The mass shooting at a gay nightclub in Orlando, Fla., was the third time in recent years that someone who had been under FBI scrutiny carried out a terrorist attack, raising questions about whether the agency is equipped to stop escalating threats in the digital age, experts and former federal officials said Tuesday.
The deadly assault at the Pulse nightclub followed the Boston Marathon bombing in 2013, and last year’s shooting at a Texas exhibition of cartoons depicting the prophet Muhammad. While the circumstances of each case varied widely, they were united by a common thread: The FBI had looked at one of the accused assailants, including an intensive 10-month probe of Orlando gunman Omar Mateen.
Yet each remained free to inflict damage, leaving federal investigators to wonder on Tuesday whether their long-held fear of a series of ‘‘lone wolf’’ attacks on US soil was coming to fruition. ‘‘Clearly, Orlando in particular represents one of the FBI’s great nightmares: someone they looked at who ultimately goes out and carries out a successful attack,’’ said John Cohen, a former counterterrorism coordinator for the Department of Homeland Security.
Few in Washington’s tight-knit homeland security community faulted the bureau, saying FBI agents are swamped with terrorism cases, bound by constitutional and privacy restrictions, and facing threats from the Islamic State. ‘‘The country might expect the FBI to have a perfect record, and they strive for that,’’ said Sean Joyce, a former FBI deputy director. ‘‘But today we are facing a new and different threat, and the challenge is to find every needle in the haystack. That’s an incredibly difficult task.’’
But others said the carnage in Orlando, where 49 people were killed and more than 50 injured, should prompt a reevaluation of the balance the government has been trying to strike between security and civil liberties since the Sept. 11, 2001, attacks. David Gomez, a former senior FBI counterterrorism official in Seattle, wrote in an online posting titled ‘‘How Did The FBI Miss Omar Mateen?’’ that ‘‘perhaps it is time to revisit’’ the basic legal standard that the FBI requires probable cause of a likely crime to open full-scale investigations.
And James McJunkin, who once headed the FBI’s counterterrorism division, said that if agents didn’t dig deep enough in Orlando, it was probably because they were hampered by FBI guidelines. He said in preliminary investigations, for instance, there is a cap on the number of hours agents can conduct surveillance.

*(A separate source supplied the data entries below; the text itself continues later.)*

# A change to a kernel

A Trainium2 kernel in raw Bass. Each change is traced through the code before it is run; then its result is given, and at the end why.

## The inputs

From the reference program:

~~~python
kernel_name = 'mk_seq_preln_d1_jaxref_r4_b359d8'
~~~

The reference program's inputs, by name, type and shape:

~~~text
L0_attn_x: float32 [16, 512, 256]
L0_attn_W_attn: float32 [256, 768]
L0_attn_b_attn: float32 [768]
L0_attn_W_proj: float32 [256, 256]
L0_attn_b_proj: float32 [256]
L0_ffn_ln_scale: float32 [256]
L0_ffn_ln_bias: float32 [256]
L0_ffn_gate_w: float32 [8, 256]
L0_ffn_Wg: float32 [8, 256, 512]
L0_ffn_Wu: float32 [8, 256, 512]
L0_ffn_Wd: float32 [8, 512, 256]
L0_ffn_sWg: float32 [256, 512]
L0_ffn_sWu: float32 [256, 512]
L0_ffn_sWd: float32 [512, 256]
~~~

“Those are rules or guidelines that were written by lawyers who don’t have the responsibility or accountability for doing thorough investigations,’’ McJunkin said. The agents probing Mateen, he added, ‘‘ran out of leads based upon the tools that they applied. But if they had more tools, would they have found more leads?’’
Experts who study terrorism said that the FBI might require more agents and analysts to fight a metastasizing terror threat in which potential recruits are flooded with information online. FBI officials have said they have nearly 1,000 open investigations involving the Islamic State in all 50 states.
FBI Director James Comey said this week that the bureau has enough resources. But the FBI has repeatedly moved hundreds of agents from its criminal division to assist in counterterrorism when there is a spike in threats.